Jakarta, Sultrademo.co – Komisi Pemberantasan Korupsi (KPK) tegaskan penggeledahan rumah tersangka kasus suap yang menyeret nama Harun Masiku, Hasto Kristyanto, yang berada di Bekasi, Jawa Barat, bukan merupakan pengalihan isu karena penyidik memiliki penilaian khusus.
“Jadi penyidiklah yang memiliki penilaian, khususnya penggeledahan kapan bisa dilakukan, dimana tempat-tempatnya,” kata juru bicara KPK, Tessa Mahardika, di gedung Merah Putih KPK, Jakarta Selatan pada Selasa (07/01/25), dilansir dari news.detik.com
Terkait terlambat dan tidaknya penggeledahan tersebut, Tessa Mahardika publik untuk beropini.
“Masalah penilaian itu terlambat atau tidak, kami tidak bisa melarang pihak luar untuk berpikiran seperti itu ataupun pihak pihak yang merasa kegiatan ini adalah pengalihan isu. mari kita biarkan itu berada di ruang publik,” kata Tessa.
“KPK dalam hal ini penyidik, tetap menjalankan tindakan secara profesional, prosedural, dan proporsional,” imbuhnya.
KPK melakukan penggeledahan tekait kasus dugaan suap dan perintangan penyidikan dengan tersangka Sekjen PDIP Hasto Kristiyanto.
“Betul, adan kegiatan geledah oleh Satgas Penyidikan,” kata Ketua KPK Setyo Budiyanto saat dimintai konfirmasi oleh news.detik.com pada Selasa (07/01).
Jubir KPK Tessa Mahardhika juga membenarkan penggeledahan itu.
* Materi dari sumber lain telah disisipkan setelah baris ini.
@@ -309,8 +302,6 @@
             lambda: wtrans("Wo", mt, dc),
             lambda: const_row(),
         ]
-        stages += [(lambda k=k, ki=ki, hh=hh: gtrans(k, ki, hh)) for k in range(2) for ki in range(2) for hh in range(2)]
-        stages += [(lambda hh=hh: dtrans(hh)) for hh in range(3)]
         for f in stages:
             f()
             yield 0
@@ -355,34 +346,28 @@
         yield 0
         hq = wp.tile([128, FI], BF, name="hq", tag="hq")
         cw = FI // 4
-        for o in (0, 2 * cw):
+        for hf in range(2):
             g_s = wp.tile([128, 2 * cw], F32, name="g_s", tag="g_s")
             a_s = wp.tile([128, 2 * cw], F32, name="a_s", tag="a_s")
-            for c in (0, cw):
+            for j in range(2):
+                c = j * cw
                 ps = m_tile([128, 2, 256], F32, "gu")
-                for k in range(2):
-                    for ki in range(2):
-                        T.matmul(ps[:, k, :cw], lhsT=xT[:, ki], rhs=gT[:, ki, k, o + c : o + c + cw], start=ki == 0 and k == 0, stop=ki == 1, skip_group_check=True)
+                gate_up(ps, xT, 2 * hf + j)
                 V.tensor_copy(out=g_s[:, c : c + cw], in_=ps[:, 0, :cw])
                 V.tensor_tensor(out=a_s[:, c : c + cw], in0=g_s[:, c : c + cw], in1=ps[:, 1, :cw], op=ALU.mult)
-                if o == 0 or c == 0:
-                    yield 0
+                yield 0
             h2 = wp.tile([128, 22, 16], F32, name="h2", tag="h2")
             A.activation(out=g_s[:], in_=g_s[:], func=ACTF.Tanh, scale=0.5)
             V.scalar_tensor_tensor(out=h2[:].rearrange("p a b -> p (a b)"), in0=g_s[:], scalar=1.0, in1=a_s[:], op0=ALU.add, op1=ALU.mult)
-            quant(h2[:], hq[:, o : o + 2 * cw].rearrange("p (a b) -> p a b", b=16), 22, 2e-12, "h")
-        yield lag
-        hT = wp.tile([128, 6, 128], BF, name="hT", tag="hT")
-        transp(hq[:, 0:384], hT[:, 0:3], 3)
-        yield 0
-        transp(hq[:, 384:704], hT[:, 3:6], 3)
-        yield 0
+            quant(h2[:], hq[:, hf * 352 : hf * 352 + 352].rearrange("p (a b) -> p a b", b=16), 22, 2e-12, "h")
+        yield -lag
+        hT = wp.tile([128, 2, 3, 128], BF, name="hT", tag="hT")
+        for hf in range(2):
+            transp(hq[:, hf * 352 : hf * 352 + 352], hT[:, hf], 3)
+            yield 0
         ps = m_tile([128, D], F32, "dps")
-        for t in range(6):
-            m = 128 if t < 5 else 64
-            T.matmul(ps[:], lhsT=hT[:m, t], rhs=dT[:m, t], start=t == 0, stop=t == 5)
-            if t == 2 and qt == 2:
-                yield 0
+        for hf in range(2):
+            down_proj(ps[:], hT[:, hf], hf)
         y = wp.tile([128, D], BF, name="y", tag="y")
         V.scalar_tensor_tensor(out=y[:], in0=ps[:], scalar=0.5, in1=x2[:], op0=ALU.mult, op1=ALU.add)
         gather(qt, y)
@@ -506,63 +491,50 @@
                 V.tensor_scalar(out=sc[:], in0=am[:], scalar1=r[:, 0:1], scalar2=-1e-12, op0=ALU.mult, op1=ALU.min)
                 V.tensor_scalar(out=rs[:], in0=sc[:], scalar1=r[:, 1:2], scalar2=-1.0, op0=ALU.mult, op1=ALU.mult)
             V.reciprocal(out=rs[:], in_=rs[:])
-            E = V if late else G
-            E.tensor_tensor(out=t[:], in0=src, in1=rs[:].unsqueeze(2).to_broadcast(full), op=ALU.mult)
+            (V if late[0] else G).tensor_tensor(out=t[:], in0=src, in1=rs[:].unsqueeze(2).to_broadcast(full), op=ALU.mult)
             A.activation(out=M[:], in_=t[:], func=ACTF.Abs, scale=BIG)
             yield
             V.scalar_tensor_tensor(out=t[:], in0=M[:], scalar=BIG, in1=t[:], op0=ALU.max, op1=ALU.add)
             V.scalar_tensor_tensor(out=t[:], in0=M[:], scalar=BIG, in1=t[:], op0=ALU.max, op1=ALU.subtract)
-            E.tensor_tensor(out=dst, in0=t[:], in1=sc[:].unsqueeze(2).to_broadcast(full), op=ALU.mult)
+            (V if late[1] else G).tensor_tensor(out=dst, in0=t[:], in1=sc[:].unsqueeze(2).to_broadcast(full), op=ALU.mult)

Dia belum menjelaskan apa saja yang ditemukan dalam penggeledahan itu.
“Betul saat ini sedang ada giat penggeledahan yang dilakukan oleh penyidik untuk perkara dengan Tersangka HK (Hasto Kristiyanto). Untuk perkembangan lebih lanjut, akan disampaikan bila kegiatan sudah selesai,” ujar Tessa.